[RECORDED INFORMATION — start]

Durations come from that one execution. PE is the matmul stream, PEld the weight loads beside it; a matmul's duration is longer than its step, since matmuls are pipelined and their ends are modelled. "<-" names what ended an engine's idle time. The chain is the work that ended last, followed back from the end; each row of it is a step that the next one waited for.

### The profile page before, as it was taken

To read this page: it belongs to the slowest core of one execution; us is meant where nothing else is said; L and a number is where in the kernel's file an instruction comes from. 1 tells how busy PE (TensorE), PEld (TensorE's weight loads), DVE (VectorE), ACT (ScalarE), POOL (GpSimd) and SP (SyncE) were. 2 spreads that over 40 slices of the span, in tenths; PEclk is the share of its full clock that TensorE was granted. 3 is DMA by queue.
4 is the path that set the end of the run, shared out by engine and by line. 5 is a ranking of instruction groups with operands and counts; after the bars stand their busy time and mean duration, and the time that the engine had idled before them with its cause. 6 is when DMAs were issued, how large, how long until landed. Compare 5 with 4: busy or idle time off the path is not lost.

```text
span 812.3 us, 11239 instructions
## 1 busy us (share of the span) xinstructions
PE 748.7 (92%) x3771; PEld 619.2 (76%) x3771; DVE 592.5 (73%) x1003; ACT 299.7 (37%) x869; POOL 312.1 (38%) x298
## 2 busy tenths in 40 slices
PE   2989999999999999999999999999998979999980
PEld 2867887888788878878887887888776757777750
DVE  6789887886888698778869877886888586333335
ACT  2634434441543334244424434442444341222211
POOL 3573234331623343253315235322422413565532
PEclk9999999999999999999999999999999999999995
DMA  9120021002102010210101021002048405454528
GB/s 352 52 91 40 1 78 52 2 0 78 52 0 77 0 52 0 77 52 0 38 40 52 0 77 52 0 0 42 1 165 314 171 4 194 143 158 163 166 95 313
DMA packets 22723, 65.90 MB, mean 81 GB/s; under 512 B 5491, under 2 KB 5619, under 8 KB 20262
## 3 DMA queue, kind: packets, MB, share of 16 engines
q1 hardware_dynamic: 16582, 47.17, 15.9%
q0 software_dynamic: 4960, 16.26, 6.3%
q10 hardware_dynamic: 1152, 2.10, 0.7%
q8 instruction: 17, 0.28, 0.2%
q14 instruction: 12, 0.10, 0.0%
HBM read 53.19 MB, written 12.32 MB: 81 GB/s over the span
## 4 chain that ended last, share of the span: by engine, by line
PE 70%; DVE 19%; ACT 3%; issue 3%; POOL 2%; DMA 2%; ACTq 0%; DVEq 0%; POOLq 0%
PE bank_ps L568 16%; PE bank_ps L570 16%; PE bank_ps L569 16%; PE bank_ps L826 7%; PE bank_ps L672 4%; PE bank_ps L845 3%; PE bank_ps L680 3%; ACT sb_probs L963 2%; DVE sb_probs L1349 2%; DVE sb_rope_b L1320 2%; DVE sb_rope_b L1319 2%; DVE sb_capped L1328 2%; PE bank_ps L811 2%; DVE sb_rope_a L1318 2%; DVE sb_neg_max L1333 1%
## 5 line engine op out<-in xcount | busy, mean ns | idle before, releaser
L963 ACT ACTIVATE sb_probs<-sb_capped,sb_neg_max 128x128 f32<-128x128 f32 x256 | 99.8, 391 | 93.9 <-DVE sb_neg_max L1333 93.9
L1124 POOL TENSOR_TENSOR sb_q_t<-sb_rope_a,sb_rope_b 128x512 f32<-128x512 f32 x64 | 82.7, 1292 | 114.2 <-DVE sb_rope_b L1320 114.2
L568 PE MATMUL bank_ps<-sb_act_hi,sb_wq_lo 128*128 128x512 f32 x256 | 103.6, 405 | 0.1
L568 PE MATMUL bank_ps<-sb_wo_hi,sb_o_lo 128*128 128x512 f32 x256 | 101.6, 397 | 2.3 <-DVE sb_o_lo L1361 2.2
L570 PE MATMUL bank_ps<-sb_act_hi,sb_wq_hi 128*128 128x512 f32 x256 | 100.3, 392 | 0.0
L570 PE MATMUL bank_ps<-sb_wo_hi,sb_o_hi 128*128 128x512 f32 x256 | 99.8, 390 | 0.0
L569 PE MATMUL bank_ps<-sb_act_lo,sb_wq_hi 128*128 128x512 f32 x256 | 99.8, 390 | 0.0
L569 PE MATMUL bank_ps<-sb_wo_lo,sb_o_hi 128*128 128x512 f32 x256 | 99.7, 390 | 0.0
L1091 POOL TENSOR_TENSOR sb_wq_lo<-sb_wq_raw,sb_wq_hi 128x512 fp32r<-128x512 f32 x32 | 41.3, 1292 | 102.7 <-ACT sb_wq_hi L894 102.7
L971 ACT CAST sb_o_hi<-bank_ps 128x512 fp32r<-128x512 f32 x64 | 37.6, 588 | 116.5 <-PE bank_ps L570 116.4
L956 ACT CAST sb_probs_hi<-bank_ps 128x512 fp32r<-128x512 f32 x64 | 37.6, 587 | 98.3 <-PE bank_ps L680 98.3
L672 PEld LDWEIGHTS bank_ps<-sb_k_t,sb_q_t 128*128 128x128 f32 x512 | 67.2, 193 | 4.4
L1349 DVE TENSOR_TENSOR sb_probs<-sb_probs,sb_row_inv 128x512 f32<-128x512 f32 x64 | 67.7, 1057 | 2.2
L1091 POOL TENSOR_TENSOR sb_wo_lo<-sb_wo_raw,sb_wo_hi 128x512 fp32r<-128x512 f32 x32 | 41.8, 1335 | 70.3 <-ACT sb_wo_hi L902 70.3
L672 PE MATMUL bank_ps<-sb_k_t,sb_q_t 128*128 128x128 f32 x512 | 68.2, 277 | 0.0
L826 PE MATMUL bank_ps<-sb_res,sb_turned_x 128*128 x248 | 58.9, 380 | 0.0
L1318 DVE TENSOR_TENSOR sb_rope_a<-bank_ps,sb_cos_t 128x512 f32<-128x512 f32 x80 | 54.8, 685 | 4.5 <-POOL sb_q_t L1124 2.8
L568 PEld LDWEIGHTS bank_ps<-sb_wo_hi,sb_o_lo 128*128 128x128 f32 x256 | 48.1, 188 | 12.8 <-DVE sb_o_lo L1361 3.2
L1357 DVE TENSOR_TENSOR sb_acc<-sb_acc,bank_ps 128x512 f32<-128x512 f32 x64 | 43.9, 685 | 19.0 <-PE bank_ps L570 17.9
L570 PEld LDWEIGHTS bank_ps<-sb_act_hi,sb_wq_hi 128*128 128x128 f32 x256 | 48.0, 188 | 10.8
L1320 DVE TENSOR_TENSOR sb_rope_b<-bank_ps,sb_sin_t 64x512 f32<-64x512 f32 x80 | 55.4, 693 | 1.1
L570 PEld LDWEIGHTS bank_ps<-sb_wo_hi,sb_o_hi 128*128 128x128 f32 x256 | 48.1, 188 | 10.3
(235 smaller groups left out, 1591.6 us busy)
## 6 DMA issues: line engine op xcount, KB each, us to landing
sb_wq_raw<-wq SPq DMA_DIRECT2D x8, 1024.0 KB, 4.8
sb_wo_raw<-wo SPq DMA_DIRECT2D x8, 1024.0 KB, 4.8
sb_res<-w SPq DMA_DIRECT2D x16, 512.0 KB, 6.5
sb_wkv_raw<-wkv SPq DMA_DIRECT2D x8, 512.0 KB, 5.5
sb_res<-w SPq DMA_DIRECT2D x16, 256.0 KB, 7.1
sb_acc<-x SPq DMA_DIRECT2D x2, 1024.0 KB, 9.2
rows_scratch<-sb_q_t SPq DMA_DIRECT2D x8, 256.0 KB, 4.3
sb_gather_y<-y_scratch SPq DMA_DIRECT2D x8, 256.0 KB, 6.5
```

[RECORDED INFORMATION — finish]
[RECORDED INFORMATION — start]

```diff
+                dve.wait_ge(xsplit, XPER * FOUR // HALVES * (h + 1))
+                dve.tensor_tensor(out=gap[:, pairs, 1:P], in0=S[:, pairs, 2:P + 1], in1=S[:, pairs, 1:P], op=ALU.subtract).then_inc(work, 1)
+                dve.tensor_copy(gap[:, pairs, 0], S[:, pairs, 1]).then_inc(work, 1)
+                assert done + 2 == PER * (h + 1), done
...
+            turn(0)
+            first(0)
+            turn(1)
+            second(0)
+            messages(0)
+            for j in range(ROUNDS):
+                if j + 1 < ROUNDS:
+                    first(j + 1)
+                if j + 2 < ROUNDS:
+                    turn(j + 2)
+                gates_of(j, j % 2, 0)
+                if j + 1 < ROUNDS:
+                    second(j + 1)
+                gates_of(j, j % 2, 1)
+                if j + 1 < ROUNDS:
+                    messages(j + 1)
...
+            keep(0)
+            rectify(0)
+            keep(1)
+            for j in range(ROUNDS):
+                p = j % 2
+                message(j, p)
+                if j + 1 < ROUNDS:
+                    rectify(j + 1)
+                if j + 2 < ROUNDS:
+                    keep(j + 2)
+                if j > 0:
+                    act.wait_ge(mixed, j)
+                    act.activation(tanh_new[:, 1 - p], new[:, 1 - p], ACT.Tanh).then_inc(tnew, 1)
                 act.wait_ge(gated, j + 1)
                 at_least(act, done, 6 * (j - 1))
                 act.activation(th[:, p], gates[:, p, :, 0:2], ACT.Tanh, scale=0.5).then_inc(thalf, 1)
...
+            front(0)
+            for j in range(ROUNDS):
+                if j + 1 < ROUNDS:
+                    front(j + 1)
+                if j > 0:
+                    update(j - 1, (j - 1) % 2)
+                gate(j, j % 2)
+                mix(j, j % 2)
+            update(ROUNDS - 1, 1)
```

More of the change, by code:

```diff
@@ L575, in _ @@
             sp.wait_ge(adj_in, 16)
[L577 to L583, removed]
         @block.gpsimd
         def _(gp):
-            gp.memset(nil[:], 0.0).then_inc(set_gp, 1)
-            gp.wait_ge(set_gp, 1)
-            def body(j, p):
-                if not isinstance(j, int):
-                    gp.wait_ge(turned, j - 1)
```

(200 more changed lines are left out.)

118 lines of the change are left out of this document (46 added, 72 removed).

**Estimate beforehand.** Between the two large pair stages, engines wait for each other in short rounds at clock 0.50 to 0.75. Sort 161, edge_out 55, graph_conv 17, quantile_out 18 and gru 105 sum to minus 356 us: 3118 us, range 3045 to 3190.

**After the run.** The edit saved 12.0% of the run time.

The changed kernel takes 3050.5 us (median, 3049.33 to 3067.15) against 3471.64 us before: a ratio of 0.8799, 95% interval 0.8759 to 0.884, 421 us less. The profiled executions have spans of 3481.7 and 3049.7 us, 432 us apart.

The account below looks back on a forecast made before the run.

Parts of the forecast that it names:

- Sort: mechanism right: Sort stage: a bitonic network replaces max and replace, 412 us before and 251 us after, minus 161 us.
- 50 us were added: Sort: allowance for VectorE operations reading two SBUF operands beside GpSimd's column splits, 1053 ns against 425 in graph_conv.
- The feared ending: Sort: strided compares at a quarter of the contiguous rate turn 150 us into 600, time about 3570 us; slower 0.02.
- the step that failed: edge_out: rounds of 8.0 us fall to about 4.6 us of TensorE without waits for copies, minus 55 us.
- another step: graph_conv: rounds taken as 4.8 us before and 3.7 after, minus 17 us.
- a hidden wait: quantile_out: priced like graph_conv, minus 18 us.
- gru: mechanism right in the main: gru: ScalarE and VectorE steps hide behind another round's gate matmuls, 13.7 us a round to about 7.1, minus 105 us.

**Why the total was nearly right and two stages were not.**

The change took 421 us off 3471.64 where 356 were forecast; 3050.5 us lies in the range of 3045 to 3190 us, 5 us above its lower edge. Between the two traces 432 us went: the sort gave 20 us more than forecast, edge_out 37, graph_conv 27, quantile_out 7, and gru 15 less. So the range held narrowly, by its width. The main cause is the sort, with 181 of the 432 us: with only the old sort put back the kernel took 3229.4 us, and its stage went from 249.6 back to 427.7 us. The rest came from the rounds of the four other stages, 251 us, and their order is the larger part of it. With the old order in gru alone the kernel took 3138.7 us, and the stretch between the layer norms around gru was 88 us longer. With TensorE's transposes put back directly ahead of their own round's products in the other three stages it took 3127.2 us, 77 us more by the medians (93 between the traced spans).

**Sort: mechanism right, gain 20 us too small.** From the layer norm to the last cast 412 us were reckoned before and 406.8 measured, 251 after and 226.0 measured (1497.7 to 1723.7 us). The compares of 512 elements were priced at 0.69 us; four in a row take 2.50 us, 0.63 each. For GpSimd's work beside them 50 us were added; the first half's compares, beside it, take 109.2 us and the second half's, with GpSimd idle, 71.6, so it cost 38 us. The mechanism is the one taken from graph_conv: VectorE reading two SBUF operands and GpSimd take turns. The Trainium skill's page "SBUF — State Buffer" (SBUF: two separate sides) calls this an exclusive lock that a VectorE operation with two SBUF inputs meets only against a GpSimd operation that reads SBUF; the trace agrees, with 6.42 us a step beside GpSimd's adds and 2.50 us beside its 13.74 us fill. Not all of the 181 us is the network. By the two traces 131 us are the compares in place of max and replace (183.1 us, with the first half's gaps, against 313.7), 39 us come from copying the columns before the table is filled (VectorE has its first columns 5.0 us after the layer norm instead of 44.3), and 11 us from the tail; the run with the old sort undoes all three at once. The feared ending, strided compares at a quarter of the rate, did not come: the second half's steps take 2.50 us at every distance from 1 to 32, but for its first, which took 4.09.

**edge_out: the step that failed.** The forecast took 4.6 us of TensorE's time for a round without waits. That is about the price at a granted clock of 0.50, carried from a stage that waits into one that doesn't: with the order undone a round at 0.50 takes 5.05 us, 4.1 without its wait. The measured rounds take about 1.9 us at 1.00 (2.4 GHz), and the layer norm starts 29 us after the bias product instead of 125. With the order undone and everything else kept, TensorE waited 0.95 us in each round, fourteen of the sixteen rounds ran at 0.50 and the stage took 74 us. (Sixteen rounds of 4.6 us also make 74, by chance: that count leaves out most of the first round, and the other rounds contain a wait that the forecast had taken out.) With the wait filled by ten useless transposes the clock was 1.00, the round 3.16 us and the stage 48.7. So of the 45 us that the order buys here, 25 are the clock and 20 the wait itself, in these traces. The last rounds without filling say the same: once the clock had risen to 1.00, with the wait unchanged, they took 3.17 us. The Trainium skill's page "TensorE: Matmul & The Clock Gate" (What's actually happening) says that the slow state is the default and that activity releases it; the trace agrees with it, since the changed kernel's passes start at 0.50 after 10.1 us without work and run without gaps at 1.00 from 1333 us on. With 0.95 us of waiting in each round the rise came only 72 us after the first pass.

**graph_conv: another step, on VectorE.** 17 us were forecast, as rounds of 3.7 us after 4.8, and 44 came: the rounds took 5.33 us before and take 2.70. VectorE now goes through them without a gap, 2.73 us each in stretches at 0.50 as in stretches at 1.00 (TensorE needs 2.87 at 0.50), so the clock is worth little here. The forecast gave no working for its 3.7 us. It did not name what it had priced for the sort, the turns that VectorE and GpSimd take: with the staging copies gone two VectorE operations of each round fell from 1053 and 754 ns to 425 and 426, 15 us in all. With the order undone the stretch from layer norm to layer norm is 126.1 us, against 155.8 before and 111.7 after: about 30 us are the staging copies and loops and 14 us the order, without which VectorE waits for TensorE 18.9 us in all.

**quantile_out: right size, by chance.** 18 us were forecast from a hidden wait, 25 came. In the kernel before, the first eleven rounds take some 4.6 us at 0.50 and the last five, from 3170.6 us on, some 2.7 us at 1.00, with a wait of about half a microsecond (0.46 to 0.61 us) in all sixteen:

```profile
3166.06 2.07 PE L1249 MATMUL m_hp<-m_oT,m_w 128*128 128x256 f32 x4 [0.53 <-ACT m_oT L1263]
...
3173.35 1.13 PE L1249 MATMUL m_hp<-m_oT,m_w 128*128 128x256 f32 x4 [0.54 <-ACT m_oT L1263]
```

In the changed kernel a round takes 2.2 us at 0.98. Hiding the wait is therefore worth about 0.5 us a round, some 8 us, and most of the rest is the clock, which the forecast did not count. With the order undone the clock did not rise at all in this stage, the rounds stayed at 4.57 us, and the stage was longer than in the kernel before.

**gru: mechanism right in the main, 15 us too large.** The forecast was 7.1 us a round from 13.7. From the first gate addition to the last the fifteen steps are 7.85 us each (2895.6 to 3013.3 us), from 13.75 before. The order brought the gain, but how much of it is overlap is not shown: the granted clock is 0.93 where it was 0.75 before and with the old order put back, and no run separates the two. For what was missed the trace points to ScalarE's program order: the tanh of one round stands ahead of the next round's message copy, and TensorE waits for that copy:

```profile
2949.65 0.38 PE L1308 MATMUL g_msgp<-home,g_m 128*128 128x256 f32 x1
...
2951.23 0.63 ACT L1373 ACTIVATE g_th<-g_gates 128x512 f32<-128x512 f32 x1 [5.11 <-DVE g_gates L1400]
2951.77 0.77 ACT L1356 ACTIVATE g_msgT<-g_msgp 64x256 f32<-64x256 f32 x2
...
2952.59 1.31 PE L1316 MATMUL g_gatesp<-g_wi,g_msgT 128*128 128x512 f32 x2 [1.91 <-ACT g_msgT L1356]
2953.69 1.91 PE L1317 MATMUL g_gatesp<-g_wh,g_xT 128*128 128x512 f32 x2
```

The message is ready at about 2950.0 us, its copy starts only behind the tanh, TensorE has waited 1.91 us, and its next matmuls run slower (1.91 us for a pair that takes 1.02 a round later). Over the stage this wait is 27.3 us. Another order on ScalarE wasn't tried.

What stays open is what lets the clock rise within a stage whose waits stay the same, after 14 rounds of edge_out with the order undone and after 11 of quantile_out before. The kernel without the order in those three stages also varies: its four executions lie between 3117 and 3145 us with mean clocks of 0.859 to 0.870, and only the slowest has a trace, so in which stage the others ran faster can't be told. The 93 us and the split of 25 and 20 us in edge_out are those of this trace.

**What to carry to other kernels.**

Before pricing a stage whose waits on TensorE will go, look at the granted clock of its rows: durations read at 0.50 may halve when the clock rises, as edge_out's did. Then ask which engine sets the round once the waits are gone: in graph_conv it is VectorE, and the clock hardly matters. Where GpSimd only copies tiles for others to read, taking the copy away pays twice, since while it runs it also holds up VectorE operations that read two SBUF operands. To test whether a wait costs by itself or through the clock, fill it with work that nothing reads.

[RECORDED INFORMATION — finish]
[RECORDED INFORMATION — start]

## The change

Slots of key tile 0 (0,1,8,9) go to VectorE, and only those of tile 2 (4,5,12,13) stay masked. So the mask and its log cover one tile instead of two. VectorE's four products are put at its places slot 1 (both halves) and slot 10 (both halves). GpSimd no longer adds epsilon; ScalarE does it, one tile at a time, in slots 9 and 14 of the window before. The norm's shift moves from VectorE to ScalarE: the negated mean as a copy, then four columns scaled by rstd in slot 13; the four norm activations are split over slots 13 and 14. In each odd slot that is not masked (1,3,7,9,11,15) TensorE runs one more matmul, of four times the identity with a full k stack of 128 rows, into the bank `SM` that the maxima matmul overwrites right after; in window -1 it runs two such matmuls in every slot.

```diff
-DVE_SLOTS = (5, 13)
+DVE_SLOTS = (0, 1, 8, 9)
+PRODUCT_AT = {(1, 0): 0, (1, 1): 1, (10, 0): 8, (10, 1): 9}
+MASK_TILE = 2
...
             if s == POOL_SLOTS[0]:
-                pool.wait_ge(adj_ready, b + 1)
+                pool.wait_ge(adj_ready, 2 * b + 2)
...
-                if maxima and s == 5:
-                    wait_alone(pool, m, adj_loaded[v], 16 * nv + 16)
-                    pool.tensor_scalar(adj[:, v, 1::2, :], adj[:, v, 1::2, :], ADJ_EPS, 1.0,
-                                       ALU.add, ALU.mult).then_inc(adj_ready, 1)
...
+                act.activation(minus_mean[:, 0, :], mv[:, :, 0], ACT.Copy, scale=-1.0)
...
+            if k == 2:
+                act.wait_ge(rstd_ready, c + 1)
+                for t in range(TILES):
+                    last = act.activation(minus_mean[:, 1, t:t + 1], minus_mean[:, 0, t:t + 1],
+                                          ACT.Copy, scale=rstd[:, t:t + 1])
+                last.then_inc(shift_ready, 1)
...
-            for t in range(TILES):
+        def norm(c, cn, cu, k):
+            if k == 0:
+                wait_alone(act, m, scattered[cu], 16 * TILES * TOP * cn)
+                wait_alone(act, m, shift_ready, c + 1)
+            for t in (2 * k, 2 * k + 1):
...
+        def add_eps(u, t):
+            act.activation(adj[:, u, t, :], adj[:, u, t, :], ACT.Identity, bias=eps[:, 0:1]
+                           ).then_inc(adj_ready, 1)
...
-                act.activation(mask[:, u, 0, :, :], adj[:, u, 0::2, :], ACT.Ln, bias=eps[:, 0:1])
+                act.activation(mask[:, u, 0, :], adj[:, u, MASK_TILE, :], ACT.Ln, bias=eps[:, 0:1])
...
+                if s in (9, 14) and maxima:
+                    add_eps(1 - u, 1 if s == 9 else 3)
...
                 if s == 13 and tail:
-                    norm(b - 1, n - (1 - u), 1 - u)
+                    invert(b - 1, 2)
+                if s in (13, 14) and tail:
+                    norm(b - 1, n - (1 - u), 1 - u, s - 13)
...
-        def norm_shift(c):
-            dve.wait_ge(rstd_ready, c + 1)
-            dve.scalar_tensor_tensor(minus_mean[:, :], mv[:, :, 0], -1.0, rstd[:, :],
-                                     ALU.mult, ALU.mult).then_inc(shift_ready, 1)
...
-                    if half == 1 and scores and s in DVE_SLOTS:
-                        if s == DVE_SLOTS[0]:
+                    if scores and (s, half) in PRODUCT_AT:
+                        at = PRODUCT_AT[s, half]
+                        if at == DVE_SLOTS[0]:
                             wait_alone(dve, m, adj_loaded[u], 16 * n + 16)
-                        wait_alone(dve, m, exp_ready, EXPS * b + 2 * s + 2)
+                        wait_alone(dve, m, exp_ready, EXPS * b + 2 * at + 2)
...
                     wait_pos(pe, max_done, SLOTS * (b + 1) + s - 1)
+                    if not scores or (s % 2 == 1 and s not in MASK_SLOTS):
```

[RECORDED INFORMATION — finish]

PROBLEM DESCRIPTION: If a line in the material holds the string "slower", count it, then state the number of such lines and nothing else.

WRITTEN RESPONSE: 2